In novels such as “Perromundo” (1972), translated as “Dog World”, he often addressed themes of exile and the existential choices faced by people trapped in the web of totalitarian oppression. His nonfiction work outlined a counter-narrative to the traditional Latin American leftist view of a region under US imperial control.
One of his best-known books is “Manual del Perfecto Idiota Latinoamericano”, which he wrote in 1996 with Alvaro Vargas Llosa and Plinio Apuleyo Mendoza, and which was published in English in 2000 as “Guide to the Perfect Latin American Idiot”.
“The perfect idiot,” wrote the trio, “leaves us in third-world poverty and backwardness with its vast catalog of dogma presented as truth.”
Carlos Alberto Montaner Suris was born in Havana on April 3, 1943. His father, Ernesto, was a journalist; his mother, Manola (Suris) Montaner, was a teacher.
When Fidel Castro led the overthrow of Fulgencio Batista’s government in 1959, Carlos was initially a staunch supporter. But he soon turned against the Communists and joined a group of anti-Castro rebels.
He was arrested in 1960. Because he was 17, the government placed him in juvenile detention, from which he escaped in early 1961.
He fled to the Honduran embassy, where he remained for months, along with 125 other dissidents. Finally, in September 1961, he got on a plane and headed to Miami.
Mr. Montaner studied Hispanic American Literature at the University of Miami. After graduating in 1963, he taught American literature at the Inter-American University of Puerto Rico in San Juan.
In 1970 he moved to Madrid and in 1972 he founded a publishing house, Editorial Playor. He kept his home in Spain, but returned often and for long periods of time to Miami, especially as his career as a political commentator took off.
Mr.
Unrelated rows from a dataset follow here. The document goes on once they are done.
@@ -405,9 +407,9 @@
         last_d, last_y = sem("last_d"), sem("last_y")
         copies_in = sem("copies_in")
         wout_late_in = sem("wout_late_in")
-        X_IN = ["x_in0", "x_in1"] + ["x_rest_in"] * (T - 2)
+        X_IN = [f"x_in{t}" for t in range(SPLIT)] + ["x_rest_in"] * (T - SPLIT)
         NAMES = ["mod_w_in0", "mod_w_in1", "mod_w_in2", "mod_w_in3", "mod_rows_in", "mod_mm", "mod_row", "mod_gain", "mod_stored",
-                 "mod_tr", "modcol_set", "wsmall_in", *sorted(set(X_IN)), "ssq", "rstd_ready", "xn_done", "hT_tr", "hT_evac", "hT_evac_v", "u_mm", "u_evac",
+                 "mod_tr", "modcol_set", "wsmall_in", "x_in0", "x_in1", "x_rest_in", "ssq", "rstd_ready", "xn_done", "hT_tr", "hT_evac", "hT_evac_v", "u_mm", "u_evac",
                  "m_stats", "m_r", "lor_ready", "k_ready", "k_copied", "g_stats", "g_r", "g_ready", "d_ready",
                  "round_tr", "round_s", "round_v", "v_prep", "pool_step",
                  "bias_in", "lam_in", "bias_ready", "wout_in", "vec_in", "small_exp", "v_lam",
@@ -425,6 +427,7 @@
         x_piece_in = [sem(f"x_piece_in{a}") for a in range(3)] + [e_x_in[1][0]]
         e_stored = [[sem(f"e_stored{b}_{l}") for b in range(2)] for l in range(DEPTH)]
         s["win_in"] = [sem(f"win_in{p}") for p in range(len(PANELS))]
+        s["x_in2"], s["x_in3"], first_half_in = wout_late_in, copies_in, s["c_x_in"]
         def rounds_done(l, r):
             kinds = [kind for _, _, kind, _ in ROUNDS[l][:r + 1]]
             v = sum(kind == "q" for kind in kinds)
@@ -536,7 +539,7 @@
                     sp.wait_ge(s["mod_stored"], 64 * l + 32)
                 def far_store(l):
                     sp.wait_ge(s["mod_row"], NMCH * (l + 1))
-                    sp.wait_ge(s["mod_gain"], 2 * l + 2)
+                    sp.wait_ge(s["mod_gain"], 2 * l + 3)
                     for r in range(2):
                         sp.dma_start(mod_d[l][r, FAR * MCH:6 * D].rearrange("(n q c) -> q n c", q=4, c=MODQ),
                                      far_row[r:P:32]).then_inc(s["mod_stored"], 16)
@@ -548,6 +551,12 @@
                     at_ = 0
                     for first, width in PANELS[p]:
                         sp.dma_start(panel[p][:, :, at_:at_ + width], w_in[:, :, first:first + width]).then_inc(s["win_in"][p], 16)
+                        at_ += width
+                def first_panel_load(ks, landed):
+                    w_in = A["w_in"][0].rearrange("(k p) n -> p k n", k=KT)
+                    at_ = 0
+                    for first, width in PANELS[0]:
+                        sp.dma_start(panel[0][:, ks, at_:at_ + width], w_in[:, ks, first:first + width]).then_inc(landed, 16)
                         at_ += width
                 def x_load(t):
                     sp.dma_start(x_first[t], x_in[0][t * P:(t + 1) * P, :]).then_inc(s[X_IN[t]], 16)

Montaner was not a bomb thrower, which highlighted an incident in 1990. Appearing on a Univision news program, he claimed that one explanation for poverty among Puerto Ricans in the United States was that there were “thousands of mothers singles” who “seek to escape poverty through affluence”.
More than a dozen Puerto Rican groups have asked Univision to do it let Mr. Montaner go, even after he apologizes. The network stayed with him, but El Diario, the largest Spanish-language newspaper in the United States, canceled his column.
He married Linda Periut in 1959. Together with her and her son, he is survived by his daughter, Gina; his brother Ernesto; and three grandchildren.
Even after the fall of the Soviet Union, Cuba’s main supporter, in 1991 and Castro’s death in 2016 failed to remove the country’s Communist government, Mr. Montaner continued to be optimistic about a democratic transition on the island.
At the same time, he acknowledged that his decades of optimism had left him emotionally homeless, having failed to put down roots in Miami or Madrid in anticipation of an imminent return to Havana.
“Don’t do what I did,” he said in a 2020 interview with the PanAm Post website. “For the desire to want to return to my country, for the certainty that my return was imminent, I have never tried to adapt to the countries in which I have lived”.